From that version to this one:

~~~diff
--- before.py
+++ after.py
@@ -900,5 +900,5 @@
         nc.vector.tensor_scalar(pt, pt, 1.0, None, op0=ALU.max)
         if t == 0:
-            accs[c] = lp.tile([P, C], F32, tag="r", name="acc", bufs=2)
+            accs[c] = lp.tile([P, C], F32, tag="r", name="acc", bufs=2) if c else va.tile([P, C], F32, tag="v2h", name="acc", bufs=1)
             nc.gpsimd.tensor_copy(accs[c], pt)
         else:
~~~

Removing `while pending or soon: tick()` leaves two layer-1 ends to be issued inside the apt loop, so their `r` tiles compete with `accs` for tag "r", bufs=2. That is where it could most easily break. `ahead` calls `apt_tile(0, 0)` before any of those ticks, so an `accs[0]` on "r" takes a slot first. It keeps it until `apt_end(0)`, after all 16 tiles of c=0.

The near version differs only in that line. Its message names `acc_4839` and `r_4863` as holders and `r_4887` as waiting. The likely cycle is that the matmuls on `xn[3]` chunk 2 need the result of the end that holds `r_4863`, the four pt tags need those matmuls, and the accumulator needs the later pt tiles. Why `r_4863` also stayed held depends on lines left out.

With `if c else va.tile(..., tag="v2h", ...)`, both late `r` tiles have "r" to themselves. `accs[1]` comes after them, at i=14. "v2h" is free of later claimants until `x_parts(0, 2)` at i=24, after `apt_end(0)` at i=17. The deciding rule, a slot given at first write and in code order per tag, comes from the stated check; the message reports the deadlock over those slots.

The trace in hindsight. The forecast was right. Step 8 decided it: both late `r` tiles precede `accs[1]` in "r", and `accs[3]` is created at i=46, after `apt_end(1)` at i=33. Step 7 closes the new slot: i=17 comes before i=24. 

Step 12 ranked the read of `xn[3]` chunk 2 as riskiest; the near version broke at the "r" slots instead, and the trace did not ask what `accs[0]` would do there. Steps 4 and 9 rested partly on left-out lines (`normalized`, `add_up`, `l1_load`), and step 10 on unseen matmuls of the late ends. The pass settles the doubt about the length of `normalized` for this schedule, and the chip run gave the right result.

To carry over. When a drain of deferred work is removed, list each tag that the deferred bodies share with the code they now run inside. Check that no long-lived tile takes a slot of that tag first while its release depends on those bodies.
◆ ◆ ◆ ◆ ◆
Aim of the exercise ▸ Word for word, return each of the entries shown above.

Final answer ▸
From that version to this one:

~~~diff
--- before.py
+++ after.py
@@ -900,5 +900,5 @@
         nc.vector.tensor_scalar(pt, pt, 1.0, None, op0=ALU.max)
         if t == 0:
-            accs[c] = lp.tile([P, C], F32, tag="r", name="acc", bufs=2)
+            accs[c] = lp.tile([P, C], F32, tag="r", name="acc", bufs=2) if c else va.tile([P, C], F32, tag="v2h", name="acc", bufs=1)
             nc.gpsimd.tensor_copy(accs[c], pt)
         else:
~~~

Removing `while pending or soon: tick()` leaves two layer-1 ends to be issued inside the apt loop, so their `r` tiles compete with `accs` for tag "r", bufs=2. That is where it could most easily break. `ahead` calls `apt_tile(0, 0)` before any of those ticks, so an `accs[0]` on "r" takes a slot first. It keeps it until `apt_end(0)`, after all 16 tiles of c=0.

The near version differs only in that line. Its message names `acc_4839` and `r_4863` as holders and `r_4887` as waiting. The likely cycle is that the matmuls on `xn[3]` chunk 2 need the result of the end that holds `r_4863`, the four pt tags need those matmuls, and the accumulator needs the later pt tiles. Why `r_4863` also stayed held depends on lines left out.

With `if c else va.tile(..., tag="v2h", ...)`, both late `r` tiles have "r" to themselves. `accs[1]` comes after them, at i=14. "v2h" is free of later claimants until `x_parts(0, 2)` at i=24, after `apt_end(0)` at i=17. The deciding rule, a slot given at first write and in code order per tag, comes from the stated check; the message reports the deadlock over those slots.

The trace in hindsight. The forecast was right. Step 8 decided it: both late `r` tiles precede `accs[1]` in "r", and `accs[3]` is created at i=46, after `apt_end(1)` at i=33. Step 7 closes the new slot: i=17 comes before i=24. 

Step 12 ranked the read of `xn[3]` chunk 2 as riskiest; the near version broke at the "r" slots instead, and the trace did not ask what `accs[0]` would do there. Steps 4 and 9 rested partly on left-out lines (`normalized`, `add_up`, `l1_load`), and step 10 on unseen matmuls of the late ends. The pass settles the doubt about the length of `normalized` for this schedule, and the chip run gave the right result.

To carry over. When a drain of deferred work is removed, list each tag that the deferred bodies share with the code they now run inside. Check that no long-lived tile takes a slot of that tag first while its release depends on those bodies.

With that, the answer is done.